Saturday, September 21, 2013

25th Sunday Year C (Gospel: Luke 16:1-13) Responsibility

In my hometown a few years ago a man took his own life as sadly often happens.  He was a great family man, involved in his local parish, well known and respected and he had also become very wealthy.  Everyone was shocked.  After his death it was discovered that he had got much of his wealth through fraud and it was about to come to light.  It seems he couldn’t face it and he took his own life.  A terrible tragedy that no one would want to happen.

One of my sisters in-law, Claire, used to work as a stenographer (one of the people in court who records every word spoken in each case).  She witnessed many court cases and I remember her saying that many of the cases of fraud and corruption, especially on a large scale, become so complicated that no one can follow them and they eventually get rejected.  It seems that the bigger the crime the more likely you are to get away with it.  One of the judges said to her one time, ‘If you want to get away with a crime, don’t steal something from Dunnes Stores (Walmart equivalent in the US), steal  Dunnes Stores itself!’

We are used to hearing many stories of corruption and it is always so frustrating because there is usually little or nothing we can do about it.  The world economic crash came about because of greed and dishonesty.  The prophet Amos refers to the same problem in the first reading, which was written about 800 years before Christ.  Humanity doesnt change.  However, the good thing is that everyone will be held accountable when they come before God and why I say that is good news is that even if people get away with corruption now, they will not get away with it when they come before God.  We will all be held accountable for our actions.

There is nothing wrong with having wealth, so long as we realize that we have a responsibility to use it properly.  I have often heard it said from people who have done very well, ‘I worked hard for my money!’  No doubt they did, but the poor work hard too, but their circumstances are different from the beginning and they are often trapped at the bottom.  If we have done well, thank God for it, but remember who gave us the opportunities, the health, the education, the ability, the intelligence?  Everything is a gift from God.  If God has blessed us in this way it means that we also have a responsibility to use it well.  Perhaps the Lord gave you money specifically to help people in various situations, but that is where we must be careful to do just that.  Money is a very useful thing, but it is only a tool which we can use for good or evil.  As Christians who try and follow the way of the Lord we must be especially careful that we do not become slaves to money, or see money as an end in itself.  It is a tool and we must use it wisely and this applies to me as a priest as much as everyone else.  People are very generous to us priests and I have to be careful that I don’t just line my pockets instead of making good use of it.  I too will be accountable before God.

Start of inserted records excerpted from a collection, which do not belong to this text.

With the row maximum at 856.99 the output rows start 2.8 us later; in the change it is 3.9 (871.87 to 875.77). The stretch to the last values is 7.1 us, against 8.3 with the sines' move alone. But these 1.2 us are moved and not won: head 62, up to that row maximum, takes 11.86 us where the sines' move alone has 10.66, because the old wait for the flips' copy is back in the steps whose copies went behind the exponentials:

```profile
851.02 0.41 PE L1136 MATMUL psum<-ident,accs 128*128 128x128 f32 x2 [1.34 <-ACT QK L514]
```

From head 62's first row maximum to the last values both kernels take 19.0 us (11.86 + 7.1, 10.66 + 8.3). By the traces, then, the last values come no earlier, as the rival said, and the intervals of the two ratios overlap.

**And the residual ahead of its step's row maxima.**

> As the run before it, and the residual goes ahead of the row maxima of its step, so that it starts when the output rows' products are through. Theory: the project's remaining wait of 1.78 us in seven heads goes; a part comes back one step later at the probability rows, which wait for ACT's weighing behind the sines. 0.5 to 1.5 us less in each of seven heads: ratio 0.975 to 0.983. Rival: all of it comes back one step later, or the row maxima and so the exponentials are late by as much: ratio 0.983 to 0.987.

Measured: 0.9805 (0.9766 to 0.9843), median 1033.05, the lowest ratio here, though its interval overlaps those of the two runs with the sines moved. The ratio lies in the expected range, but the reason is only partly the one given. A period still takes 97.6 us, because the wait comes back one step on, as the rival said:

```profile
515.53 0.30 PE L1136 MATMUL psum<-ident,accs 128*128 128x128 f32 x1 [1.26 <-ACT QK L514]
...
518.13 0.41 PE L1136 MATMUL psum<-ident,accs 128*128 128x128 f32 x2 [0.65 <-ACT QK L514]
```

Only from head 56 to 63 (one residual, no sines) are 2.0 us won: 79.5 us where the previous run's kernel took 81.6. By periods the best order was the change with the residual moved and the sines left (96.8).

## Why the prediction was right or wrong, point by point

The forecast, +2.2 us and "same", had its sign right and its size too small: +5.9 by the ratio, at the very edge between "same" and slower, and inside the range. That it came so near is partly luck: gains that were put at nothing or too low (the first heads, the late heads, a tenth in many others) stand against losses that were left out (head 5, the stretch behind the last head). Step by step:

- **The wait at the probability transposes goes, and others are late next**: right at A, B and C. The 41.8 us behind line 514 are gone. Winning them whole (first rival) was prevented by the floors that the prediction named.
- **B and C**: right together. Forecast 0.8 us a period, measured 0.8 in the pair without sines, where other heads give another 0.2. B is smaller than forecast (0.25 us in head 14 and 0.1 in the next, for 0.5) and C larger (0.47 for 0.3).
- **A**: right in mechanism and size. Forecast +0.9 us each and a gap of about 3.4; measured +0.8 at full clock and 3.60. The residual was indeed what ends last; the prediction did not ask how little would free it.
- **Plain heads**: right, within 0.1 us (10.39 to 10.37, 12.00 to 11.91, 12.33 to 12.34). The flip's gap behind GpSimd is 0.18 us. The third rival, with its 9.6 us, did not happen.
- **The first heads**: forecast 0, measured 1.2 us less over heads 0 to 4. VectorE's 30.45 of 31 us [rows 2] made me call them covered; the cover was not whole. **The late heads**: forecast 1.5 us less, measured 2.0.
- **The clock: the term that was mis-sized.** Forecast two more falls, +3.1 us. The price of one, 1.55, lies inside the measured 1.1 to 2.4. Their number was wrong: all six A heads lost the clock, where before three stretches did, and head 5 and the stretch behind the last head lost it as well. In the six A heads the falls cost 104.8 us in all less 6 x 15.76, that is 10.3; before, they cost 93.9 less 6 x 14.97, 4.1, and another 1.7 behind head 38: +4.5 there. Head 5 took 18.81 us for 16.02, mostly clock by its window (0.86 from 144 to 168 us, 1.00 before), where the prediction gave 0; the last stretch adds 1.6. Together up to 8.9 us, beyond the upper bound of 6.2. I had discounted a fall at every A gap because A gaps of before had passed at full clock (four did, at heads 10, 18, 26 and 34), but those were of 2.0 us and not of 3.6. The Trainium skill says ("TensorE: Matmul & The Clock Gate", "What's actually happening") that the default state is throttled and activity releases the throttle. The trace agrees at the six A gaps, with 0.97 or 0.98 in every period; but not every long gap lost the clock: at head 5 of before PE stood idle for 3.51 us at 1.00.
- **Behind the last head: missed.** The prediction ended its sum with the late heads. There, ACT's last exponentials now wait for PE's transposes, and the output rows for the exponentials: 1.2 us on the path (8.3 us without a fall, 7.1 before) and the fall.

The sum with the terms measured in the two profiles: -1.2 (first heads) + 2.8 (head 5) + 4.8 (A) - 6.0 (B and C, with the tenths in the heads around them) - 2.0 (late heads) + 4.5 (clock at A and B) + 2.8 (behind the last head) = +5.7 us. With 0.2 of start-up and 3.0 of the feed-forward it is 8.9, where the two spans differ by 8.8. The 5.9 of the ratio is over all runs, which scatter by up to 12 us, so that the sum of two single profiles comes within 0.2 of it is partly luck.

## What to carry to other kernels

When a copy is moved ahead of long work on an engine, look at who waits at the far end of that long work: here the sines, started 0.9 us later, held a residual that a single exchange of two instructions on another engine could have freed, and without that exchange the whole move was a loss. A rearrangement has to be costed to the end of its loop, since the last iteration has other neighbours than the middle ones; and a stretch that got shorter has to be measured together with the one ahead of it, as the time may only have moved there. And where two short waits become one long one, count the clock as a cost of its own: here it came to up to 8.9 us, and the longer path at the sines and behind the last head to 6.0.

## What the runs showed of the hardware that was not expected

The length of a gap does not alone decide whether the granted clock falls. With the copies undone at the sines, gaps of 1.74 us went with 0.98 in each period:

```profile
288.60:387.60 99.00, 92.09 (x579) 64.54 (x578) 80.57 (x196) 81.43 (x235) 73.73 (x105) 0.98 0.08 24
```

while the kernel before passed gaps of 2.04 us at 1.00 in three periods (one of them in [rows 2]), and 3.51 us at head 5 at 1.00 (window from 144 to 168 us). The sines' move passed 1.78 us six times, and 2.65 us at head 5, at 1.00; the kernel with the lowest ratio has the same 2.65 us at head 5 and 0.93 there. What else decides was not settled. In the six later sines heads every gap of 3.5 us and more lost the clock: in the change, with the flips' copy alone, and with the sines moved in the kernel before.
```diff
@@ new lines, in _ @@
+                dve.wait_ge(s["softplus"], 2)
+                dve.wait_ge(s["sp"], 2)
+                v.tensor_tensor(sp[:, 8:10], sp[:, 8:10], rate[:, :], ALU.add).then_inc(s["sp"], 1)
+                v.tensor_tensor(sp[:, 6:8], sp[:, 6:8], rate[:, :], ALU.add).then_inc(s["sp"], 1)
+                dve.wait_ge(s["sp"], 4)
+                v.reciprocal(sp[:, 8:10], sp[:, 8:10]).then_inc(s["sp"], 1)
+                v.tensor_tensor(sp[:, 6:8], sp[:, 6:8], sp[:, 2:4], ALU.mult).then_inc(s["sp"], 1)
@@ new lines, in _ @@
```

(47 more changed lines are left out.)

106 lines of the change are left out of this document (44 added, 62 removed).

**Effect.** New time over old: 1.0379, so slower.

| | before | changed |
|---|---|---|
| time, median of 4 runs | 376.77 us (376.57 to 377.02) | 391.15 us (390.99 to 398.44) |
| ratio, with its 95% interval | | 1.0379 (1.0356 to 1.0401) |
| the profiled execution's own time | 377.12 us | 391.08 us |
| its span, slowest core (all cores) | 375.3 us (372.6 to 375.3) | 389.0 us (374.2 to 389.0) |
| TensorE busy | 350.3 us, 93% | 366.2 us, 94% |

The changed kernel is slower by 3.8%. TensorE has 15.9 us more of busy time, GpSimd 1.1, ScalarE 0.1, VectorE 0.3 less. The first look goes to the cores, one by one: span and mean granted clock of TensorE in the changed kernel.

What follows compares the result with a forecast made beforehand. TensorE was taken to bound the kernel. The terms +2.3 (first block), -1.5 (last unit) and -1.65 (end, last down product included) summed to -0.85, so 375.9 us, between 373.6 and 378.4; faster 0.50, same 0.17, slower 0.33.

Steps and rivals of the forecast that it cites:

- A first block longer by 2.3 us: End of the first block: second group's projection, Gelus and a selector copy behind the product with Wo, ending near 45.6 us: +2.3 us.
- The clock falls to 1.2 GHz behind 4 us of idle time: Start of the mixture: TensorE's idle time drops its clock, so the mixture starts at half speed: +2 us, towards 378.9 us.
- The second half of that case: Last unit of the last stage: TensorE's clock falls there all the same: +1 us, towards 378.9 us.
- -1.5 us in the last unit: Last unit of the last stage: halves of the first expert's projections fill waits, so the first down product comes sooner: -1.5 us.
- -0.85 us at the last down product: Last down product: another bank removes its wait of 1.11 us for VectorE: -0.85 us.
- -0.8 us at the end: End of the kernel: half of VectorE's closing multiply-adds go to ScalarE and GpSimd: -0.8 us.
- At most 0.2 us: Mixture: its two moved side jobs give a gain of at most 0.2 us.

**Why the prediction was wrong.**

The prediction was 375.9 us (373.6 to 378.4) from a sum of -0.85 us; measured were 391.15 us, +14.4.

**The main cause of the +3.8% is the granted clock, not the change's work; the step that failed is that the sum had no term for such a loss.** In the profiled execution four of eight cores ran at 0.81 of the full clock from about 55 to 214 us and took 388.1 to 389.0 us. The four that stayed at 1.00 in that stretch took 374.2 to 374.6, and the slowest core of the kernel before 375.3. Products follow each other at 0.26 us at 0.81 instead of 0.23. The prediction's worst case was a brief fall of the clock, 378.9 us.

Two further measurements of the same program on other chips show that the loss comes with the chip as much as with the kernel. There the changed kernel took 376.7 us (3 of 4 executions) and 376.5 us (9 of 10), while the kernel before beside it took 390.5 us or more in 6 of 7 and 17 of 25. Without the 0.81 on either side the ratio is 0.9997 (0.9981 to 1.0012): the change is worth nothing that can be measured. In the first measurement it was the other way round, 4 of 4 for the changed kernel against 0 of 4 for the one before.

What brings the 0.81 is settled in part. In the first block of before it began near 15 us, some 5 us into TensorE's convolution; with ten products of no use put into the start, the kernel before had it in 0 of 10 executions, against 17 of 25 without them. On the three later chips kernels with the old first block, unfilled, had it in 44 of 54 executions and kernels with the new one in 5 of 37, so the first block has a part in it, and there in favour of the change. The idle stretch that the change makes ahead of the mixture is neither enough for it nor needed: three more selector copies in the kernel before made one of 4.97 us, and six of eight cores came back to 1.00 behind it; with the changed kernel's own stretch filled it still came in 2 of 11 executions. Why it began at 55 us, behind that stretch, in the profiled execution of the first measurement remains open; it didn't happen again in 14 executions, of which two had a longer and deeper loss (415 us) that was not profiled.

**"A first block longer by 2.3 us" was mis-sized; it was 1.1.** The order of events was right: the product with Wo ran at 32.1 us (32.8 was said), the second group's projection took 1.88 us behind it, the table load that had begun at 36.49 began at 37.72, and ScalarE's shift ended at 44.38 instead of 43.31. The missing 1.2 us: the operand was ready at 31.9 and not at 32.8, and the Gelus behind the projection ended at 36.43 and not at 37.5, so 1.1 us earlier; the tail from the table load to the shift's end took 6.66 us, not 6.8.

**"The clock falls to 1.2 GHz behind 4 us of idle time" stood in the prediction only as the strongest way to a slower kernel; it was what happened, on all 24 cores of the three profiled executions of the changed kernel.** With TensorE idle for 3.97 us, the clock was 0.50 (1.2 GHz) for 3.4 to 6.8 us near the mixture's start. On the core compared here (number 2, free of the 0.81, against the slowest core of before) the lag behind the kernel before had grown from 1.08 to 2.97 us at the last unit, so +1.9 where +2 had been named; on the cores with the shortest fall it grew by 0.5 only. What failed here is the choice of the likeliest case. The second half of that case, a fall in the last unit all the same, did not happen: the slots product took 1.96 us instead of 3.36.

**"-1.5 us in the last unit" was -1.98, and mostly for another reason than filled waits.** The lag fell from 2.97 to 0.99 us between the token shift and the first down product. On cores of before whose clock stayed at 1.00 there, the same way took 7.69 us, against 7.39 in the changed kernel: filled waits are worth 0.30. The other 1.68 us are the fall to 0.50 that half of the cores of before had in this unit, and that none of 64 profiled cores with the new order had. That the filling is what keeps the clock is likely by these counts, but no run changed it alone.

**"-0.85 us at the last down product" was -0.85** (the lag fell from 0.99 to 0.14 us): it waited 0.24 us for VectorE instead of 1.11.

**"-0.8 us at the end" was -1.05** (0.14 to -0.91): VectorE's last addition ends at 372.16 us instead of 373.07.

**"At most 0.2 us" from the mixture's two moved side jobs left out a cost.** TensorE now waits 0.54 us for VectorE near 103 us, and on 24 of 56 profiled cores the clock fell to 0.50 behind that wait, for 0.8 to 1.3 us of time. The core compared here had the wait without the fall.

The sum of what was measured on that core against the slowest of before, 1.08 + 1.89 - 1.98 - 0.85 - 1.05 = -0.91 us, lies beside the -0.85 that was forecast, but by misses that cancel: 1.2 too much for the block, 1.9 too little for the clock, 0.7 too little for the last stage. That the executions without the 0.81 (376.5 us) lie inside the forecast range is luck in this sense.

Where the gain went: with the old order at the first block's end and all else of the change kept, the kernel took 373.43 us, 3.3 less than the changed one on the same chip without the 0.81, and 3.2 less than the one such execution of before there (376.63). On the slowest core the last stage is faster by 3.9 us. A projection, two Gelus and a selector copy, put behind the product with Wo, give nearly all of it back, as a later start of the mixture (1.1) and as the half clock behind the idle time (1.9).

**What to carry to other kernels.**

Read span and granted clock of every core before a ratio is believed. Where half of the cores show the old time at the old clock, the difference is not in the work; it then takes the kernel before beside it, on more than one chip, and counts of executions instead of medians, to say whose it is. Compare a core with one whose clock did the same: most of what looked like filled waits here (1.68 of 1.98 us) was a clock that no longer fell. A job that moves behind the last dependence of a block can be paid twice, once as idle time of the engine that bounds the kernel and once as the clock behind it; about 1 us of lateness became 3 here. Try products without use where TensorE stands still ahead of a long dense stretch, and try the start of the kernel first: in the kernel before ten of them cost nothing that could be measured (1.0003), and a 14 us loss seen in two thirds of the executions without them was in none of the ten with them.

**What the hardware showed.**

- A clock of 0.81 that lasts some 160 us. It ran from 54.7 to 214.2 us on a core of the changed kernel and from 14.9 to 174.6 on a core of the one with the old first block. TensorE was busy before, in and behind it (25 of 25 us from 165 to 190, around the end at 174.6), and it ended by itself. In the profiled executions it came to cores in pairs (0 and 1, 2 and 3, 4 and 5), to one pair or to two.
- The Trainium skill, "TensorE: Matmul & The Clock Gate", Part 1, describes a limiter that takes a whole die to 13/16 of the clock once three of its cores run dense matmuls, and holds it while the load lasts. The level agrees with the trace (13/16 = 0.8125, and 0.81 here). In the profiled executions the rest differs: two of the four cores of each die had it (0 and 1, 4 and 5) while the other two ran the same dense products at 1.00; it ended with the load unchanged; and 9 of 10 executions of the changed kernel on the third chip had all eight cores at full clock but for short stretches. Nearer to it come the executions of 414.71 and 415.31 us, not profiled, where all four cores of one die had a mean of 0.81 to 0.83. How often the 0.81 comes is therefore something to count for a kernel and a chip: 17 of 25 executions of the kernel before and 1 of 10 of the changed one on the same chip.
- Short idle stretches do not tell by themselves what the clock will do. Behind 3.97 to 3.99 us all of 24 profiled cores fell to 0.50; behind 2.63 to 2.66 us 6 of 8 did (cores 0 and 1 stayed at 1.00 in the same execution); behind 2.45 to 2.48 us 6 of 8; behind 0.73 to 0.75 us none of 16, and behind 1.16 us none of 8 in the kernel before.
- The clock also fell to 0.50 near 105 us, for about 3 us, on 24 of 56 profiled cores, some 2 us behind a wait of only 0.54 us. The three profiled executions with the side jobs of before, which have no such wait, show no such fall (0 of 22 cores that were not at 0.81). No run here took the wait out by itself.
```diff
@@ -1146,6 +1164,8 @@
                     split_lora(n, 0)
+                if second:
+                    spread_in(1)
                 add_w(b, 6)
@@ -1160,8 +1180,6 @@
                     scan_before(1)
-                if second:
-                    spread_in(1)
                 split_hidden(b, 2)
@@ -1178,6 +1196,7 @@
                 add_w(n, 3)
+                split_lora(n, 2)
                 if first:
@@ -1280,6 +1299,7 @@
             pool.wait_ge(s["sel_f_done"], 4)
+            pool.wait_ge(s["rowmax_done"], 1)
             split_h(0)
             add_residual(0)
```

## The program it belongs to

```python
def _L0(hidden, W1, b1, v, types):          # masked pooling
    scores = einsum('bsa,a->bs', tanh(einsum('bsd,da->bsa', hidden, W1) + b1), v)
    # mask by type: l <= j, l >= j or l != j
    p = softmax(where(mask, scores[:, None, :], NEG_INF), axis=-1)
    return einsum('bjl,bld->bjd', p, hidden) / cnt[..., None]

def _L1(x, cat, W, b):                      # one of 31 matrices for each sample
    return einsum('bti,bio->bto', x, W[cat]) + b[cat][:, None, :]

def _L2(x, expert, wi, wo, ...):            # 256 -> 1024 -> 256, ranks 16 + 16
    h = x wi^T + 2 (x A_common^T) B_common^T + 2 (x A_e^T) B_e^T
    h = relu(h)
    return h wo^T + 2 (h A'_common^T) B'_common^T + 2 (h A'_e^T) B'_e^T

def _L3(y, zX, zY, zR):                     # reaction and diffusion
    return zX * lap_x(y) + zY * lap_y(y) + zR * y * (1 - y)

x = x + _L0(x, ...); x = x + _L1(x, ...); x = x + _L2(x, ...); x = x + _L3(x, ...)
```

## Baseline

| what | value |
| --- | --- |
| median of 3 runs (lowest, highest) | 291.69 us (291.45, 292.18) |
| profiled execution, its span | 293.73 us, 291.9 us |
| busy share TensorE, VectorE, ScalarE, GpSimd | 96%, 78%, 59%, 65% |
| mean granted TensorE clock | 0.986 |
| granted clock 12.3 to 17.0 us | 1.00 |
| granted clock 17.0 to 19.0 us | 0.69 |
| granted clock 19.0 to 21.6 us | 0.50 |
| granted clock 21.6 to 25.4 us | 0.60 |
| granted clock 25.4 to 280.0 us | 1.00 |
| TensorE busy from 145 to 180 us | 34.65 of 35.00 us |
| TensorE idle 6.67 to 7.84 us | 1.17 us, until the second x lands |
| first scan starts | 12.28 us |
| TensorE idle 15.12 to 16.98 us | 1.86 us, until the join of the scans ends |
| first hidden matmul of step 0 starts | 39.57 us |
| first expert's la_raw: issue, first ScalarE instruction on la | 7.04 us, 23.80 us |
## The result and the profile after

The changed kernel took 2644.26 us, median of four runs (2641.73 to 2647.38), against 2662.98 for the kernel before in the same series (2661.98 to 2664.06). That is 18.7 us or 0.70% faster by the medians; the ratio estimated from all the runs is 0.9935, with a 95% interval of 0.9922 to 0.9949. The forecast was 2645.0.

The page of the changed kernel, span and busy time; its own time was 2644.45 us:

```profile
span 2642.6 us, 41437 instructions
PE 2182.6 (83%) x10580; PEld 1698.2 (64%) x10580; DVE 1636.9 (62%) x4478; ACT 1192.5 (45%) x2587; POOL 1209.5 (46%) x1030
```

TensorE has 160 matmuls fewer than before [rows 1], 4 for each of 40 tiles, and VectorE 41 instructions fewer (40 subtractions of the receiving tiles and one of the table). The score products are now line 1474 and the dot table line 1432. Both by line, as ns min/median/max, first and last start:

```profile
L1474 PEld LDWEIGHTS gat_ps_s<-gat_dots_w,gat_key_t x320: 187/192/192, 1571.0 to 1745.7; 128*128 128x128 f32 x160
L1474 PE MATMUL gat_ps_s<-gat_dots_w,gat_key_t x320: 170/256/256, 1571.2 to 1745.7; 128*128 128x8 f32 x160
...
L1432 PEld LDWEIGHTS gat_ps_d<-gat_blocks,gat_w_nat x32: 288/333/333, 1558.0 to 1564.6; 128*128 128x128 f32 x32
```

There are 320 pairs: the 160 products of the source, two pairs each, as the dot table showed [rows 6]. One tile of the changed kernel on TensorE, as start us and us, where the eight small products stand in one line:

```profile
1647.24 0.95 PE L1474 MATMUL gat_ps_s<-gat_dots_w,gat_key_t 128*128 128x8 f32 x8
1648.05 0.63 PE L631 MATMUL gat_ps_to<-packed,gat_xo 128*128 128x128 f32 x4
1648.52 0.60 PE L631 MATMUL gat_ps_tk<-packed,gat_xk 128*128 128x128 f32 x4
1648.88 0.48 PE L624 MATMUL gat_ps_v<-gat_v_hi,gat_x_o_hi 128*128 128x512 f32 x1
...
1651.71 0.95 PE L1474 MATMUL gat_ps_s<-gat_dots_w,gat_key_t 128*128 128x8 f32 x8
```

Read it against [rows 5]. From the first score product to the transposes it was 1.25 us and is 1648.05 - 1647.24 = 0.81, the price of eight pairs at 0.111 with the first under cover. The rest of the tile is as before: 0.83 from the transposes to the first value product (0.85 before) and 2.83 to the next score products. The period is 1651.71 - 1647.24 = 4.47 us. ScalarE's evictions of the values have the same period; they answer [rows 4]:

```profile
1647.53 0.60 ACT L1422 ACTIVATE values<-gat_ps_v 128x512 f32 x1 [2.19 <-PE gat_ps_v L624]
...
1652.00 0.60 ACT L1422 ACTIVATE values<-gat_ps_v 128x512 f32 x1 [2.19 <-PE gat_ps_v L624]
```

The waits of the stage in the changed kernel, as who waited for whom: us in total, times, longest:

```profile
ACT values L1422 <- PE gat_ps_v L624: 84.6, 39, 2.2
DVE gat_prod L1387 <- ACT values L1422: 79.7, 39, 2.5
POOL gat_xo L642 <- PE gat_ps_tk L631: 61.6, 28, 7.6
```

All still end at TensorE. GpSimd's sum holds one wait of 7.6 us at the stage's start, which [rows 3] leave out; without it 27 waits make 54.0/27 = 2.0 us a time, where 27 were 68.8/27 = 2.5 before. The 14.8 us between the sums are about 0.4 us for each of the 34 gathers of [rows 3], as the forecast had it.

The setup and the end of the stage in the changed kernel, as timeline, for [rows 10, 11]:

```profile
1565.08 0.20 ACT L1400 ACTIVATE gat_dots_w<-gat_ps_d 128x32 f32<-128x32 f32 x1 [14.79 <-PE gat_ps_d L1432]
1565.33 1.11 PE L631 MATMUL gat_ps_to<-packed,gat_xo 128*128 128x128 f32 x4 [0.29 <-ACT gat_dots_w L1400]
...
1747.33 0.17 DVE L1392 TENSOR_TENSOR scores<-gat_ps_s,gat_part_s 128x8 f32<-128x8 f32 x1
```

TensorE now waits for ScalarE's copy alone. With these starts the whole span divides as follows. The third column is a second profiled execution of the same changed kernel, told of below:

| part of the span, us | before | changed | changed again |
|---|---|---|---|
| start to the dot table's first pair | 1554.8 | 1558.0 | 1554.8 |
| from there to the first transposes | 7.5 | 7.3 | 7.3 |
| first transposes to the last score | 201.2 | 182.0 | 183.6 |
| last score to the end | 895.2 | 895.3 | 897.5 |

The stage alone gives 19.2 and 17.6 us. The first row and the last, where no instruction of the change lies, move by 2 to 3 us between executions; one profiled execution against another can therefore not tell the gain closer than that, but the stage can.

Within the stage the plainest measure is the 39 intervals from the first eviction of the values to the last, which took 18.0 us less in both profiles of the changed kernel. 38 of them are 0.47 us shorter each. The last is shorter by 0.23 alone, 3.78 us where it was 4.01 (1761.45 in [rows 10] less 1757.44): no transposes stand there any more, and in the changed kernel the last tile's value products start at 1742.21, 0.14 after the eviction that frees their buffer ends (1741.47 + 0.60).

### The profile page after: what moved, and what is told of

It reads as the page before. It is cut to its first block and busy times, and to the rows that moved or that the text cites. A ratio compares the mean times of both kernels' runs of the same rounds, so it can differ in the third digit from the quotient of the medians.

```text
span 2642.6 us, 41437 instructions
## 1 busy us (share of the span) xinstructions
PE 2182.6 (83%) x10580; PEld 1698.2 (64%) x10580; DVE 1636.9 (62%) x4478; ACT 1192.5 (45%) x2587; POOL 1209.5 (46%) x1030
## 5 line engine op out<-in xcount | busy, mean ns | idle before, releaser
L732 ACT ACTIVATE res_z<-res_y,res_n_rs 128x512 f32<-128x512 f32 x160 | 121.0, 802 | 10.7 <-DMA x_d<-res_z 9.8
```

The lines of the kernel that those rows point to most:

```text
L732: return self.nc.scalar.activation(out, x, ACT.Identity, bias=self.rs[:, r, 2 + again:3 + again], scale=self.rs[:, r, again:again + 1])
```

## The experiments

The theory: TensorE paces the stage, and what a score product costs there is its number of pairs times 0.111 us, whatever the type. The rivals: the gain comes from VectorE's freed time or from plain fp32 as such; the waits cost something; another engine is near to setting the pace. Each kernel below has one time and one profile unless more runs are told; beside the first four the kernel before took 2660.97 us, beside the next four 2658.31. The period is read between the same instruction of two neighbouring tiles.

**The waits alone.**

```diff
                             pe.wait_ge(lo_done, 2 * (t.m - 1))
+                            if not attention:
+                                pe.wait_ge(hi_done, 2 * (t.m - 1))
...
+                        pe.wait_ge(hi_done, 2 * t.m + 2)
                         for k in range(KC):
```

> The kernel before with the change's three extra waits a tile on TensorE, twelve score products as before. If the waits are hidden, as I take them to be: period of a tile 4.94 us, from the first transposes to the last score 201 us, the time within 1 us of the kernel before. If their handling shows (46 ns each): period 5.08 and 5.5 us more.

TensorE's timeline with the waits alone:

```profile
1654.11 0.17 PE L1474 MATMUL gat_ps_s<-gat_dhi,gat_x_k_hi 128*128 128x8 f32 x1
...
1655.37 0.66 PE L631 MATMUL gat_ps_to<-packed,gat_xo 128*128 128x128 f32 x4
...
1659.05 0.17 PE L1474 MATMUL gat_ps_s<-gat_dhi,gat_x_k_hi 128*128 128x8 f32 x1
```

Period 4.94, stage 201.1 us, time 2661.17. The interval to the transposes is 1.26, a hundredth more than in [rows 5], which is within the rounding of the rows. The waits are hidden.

If we are living in great luxury it probably means that others are doing without.  Usually when couples have families they are more pressed for cash as they try and provide for their children.  But then later on when children have grown up, you may find you have you have more surplus and that is when we must remember to try and provide for the next generation and those around us, as others did for us.

Wealth (if we have wealth) and talents have been entrusted to us for a reason, it is up to us to use it well.